I have the following limit:
$$\displaystyle \lim_{x \to \infty} \dfrac{\int_{0}^{2x}{xe^{x^2}dx}}{e^{4x^2}}$$
How do I evaluate the numerator? This is what I've tried doing:
$$\int_{0}^{2x}{xe^{x^2}dx}$$
$$=\dfrac{1}{2} \int_{0}^{2x}{e^{x^2}(2x.dx)}$$
$$=\dfrac{1}{2} \int_{0}^{2x}{e^{x^2}.d(x^2)}$$
$$=\dfrac{1}{2} \left[e^{x^2}\right]_{0}^{2x}$$
$$=\dfrac{1}{2} \left(e^{4x^2}-1\right)$$
Is this correct?
Also, is there a general way of evaluating the following (where $f(t)$ is just any real valued function and $n \in \mathbb Z$)?
$$\dfrac{d}{dx}\int_{0}^{x^n} {f(t).dt}$$
Do we have to do somehow evaluate the integral, apply the limits and only then take the derivative, or is there a different way of doing it?

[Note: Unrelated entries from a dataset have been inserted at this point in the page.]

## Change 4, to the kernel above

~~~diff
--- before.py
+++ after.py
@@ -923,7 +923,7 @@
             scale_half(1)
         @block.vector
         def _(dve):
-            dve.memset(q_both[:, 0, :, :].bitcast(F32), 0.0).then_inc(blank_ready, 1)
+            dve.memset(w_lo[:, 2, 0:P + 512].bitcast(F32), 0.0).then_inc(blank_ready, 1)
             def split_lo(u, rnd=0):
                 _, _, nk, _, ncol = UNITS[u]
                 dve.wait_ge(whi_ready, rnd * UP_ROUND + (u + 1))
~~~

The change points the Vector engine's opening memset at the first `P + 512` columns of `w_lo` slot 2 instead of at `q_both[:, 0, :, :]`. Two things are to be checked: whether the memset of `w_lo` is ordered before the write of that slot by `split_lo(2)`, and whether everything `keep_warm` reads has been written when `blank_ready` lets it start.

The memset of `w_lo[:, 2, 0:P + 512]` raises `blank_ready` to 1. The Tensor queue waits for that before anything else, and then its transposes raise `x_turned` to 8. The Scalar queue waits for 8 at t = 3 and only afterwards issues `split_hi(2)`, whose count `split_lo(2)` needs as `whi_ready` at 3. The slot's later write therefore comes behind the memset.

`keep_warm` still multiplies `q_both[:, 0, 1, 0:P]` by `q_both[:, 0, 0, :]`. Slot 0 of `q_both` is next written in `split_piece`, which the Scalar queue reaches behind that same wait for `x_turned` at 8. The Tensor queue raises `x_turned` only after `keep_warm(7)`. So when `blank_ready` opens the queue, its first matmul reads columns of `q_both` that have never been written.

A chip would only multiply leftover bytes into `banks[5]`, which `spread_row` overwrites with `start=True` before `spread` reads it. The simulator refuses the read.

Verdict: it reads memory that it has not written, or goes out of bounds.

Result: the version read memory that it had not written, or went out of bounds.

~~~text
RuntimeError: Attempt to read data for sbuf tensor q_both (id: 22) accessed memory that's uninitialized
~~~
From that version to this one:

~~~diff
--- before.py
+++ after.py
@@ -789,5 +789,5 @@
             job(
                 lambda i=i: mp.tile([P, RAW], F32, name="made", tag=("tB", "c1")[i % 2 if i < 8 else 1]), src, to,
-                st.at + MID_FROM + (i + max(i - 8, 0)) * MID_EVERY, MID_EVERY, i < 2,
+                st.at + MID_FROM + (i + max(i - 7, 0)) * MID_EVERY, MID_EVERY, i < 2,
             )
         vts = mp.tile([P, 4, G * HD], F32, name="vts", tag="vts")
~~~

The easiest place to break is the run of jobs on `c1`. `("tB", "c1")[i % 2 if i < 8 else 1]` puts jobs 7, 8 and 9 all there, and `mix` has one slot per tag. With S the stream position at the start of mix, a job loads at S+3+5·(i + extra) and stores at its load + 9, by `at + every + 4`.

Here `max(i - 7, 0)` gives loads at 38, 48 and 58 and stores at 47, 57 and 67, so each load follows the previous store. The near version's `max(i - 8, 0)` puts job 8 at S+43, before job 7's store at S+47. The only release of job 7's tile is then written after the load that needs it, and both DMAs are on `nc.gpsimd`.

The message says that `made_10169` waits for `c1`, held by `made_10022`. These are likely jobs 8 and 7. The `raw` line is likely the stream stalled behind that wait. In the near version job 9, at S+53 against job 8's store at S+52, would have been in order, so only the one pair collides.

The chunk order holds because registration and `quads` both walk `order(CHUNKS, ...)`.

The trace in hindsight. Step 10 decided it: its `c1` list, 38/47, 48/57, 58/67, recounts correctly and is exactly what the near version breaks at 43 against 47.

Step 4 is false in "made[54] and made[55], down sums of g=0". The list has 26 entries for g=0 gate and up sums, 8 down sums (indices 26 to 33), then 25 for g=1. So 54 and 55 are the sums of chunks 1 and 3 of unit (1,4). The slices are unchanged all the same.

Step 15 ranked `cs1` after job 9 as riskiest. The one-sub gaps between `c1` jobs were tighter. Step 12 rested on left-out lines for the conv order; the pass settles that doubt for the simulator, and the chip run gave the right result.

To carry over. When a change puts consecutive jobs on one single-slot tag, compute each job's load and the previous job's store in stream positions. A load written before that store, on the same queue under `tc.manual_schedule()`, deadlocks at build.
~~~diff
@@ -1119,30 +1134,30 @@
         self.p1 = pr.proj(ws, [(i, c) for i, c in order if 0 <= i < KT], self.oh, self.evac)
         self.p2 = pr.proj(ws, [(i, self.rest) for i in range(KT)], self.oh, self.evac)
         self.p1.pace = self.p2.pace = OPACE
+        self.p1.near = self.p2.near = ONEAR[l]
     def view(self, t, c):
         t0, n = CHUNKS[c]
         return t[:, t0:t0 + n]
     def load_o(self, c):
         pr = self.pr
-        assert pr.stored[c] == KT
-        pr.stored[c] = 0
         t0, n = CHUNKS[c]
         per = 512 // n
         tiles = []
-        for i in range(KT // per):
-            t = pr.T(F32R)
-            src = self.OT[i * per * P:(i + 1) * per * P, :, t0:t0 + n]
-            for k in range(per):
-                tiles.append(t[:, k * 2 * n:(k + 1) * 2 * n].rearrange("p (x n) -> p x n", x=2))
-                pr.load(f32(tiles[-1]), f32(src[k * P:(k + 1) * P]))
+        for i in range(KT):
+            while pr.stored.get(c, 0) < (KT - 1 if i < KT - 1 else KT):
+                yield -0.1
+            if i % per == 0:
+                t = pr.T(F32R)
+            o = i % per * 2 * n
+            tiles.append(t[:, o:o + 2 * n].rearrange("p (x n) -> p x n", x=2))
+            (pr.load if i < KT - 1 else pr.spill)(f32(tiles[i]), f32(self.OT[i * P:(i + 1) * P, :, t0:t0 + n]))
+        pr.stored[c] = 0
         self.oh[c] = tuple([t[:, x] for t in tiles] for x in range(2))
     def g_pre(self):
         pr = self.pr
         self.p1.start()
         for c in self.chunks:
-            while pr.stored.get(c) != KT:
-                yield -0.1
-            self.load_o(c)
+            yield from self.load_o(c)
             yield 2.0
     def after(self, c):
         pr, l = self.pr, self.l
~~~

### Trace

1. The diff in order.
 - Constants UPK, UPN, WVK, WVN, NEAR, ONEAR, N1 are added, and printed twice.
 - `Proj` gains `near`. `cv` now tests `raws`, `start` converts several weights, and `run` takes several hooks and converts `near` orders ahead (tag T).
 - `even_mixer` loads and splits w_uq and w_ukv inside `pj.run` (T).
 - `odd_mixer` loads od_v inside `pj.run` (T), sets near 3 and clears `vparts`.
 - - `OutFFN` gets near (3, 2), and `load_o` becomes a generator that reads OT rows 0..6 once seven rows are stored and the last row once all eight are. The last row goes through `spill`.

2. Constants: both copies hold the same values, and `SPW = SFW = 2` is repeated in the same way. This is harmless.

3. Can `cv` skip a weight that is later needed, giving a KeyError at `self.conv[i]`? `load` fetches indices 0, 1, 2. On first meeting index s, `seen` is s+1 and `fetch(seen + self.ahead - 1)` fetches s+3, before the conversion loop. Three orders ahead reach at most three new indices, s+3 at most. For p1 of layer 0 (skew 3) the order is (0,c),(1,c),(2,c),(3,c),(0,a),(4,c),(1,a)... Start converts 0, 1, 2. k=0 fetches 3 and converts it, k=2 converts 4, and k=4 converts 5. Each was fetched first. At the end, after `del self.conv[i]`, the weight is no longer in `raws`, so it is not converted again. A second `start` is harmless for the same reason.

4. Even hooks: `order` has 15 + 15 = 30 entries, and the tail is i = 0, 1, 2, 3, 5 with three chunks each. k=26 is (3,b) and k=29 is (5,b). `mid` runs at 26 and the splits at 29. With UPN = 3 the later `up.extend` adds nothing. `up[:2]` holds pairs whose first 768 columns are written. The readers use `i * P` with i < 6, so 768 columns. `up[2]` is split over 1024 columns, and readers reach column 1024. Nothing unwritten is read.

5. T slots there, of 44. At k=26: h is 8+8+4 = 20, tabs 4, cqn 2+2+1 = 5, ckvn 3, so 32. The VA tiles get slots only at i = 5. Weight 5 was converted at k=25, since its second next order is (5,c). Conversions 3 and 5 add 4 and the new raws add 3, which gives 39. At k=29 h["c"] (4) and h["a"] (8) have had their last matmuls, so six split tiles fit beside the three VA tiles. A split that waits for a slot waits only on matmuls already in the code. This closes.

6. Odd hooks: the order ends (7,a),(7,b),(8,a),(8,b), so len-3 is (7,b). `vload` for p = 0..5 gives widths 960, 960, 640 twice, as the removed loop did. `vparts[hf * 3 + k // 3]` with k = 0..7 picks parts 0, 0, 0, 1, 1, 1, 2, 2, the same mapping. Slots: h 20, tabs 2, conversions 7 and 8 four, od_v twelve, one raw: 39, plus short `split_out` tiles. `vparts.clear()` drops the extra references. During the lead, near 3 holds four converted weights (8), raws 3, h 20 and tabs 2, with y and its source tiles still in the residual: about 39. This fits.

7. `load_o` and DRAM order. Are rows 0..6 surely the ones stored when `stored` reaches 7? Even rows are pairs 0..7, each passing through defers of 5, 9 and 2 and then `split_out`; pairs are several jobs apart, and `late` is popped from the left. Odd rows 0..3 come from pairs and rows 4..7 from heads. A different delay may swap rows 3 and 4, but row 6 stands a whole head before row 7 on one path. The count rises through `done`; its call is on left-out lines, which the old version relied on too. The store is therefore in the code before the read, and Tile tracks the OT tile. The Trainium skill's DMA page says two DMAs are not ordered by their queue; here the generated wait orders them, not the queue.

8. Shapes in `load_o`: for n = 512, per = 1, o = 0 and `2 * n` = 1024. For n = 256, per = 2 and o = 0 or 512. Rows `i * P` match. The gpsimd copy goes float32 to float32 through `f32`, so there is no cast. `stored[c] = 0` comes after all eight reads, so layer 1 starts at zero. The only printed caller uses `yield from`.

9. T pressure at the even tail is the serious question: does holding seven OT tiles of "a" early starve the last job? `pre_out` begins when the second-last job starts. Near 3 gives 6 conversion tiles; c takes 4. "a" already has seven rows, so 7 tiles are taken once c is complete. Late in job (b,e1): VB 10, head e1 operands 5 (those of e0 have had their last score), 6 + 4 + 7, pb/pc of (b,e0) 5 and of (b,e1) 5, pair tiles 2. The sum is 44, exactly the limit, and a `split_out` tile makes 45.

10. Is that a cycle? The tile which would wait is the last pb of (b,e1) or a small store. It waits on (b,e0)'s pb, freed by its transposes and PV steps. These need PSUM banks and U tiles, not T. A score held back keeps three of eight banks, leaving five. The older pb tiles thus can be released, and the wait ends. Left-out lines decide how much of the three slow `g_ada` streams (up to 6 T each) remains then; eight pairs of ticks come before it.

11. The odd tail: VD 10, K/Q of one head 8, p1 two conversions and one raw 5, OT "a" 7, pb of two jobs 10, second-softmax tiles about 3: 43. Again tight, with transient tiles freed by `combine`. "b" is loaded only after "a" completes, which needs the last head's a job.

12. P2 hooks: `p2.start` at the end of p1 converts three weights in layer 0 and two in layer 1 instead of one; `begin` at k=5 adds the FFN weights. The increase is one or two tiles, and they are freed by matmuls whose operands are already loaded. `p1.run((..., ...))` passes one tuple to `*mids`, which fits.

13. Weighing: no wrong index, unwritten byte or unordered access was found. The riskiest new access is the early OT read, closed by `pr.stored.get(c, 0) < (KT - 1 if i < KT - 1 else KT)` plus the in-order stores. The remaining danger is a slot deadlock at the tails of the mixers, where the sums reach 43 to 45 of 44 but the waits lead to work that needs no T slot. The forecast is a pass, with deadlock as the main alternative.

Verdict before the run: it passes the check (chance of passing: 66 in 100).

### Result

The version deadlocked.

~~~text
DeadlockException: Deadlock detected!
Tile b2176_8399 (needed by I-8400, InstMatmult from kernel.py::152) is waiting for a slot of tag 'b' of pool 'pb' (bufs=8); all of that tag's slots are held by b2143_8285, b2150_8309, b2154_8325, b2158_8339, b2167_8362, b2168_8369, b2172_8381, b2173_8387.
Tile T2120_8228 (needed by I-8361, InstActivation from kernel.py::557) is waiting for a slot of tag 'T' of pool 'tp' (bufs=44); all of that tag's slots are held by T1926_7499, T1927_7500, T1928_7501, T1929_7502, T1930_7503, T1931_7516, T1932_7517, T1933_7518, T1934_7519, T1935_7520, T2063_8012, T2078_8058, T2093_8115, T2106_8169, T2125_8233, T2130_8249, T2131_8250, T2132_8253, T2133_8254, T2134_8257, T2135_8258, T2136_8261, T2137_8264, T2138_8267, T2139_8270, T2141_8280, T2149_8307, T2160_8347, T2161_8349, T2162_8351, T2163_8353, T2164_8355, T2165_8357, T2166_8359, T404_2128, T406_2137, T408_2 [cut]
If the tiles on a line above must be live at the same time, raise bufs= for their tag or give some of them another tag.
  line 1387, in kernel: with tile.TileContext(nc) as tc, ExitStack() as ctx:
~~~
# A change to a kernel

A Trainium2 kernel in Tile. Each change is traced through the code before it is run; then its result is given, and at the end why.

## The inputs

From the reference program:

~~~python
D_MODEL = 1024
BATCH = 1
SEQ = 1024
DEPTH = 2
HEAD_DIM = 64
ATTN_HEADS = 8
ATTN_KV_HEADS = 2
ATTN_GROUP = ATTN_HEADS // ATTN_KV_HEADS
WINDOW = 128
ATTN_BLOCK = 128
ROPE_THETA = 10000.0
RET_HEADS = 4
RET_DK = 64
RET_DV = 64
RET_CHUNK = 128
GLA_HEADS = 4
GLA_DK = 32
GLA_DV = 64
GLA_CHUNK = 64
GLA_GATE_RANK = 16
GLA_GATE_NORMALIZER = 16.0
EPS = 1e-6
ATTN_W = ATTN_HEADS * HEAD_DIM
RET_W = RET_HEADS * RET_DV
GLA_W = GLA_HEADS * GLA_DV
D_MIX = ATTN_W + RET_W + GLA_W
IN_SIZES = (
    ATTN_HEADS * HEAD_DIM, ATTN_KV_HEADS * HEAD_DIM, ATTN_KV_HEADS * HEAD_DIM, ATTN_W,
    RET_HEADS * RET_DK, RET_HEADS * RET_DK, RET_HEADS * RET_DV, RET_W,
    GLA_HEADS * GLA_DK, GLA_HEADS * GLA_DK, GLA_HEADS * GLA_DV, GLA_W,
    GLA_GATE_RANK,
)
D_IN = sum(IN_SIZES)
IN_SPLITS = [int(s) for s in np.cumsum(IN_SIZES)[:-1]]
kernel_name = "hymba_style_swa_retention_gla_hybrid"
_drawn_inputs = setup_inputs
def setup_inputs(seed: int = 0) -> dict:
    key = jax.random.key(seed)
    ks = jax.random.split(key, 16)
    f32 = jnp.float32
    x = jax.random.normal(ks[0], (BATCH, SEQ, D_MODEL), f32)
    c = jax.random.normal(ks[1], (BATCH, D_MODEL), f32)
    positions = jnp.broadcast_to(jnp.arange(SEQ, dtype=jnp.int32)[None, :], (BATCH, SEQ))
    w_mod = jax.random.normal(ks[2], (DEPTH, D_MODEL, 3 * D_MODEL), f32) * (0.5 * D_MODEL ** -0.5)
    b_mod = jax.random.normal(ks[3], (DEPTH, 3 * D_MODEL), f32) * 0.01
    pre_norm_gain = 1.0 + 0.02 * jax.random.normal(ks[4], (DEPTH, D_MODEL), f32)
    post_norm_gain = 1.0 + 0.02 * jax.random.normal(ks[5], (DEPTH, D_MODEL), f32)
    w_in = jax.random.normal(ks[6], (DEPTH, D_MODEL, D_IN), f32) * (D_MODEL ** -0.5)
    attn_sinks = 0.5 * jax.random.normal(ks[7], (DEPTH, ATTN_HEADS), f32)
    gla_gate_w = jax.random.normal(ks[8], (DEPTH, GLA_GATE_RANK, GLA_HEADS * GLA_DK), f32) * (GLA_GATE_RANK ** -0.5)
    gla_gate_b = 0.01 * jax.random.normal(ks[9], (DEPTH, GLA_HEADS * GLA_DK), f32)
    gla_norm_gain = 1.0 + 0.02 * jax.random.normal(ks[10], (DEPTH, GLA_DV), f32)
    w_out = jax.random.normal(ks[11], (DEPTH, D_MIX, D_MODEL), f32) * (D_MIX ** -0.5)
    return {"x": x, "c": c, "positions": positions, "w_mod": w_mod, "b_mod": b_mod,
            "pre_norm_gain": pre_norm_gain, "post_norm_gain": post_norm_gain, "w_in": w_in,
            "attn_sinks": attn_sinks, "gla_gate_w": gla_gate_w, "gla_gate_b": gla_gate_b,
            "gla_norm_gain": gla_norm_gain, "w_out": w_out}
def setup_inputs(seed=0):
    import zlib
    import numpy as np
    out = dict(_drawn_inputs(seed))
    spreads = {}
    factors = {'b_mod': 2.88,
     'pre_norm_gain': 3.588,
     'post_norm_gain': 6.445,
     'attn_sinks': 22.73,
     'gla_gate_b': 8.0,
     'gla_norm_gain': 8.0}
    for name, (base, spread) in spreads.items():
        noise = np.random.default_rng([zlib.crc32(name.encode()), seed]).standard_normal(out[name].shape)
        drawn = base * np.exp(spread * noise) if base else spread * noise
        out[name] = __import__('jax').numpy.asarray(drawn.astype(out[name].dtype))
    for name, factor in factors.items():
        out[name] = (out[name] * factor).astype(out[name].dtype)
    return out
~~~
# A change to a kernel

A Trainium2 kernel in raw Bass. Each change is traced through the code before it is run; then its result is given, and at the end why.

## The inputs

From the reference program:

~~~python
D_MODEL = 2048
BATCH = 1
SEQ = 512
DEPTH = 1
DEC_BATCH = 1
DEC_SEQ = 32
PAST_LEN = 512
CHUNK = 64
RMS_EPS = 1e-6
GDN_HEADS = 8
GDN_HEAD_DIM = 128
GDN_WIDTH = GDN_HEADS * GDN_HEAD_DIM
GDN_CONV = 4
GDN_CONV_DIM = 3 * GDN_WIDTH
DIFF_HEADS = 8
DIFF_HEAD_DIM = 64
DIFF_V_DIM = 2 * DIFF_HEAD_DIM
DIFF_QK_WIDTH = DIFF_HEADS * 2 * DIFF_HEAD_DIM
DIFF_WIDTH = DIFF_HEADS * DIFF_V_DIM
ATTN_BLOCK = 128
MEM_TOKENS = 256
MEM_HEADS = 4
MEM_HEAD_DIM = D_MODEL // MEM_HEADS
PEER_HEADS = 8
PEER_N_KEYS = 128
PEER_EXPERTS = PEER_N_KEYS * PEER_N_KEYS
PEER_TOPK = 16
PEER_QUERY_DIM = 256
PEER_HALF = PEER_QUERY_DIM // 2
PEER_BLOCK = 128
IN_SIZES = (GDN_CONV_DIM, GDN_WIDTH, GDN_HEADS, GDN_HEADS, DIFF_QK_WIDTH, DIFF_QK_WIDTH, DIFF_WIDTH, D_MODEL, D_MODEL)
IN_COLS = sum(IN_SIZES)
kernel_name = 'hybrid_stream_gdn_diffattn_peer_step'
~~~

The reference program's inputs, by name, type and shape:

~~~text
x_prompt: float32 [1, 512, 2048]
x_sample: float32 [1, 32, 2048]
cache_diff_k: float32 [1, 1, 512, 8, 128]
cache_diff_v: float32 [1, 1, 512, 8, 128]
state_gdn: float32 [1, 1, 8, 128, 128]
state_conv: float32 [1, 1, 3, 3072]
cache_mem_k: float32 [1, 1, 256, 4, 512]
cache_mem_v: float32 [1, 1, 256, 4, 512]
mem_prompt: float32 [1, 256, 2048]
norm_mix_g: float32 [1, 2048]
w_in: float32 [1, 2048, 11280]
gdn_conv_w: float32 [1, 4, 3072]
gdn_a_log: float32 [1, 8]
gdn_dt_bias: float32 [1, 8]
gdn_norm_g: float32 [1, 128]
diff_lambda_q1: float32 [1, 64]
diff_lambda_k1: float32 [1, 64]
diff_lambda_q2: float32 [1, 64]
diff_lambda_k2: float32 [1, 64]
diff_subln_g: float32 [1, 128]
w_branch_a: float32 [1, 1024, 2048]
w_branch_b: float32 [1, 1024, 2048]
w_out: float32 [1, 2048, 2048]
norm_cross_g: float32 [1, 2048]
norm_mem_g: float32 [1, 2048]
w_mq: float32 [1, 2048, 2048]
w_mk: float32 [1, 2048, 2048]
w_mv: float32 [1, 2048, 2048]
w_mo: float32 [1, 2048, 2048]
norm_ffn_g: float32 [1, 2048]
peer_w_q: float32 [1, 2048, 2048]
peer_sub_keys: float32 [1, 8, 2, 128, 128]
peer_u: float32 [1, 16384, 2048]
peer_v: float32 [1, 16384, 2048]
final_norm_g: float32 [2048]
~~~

(These are not 2 different questions, I'm asking about the derivative because I'm trying to use L'Hôpital's rule to find the limit.)
Best Answer
Yes your integral is correct. Then$$\lim_{x\to\infty}\frac{\int_0^{2x}te^{t^2}dt}{e^{4x^2}}=\frac{1}{2}\lim_{x\to\infty}\frac{e^{4x^2}-1}{e^{4x^2}}=\frac{1}{2}\lim_{x\to\infty}\left(1-\frac{1}{e^{4x^2}}\right)=\frac{1}{2}$$
For your last question, in general $$\frac{d}{dx}\int_0^{x^n}f(t)dt=nx^{n-1} f(x^n)$$
by the Fundamental Theorem of Calculus.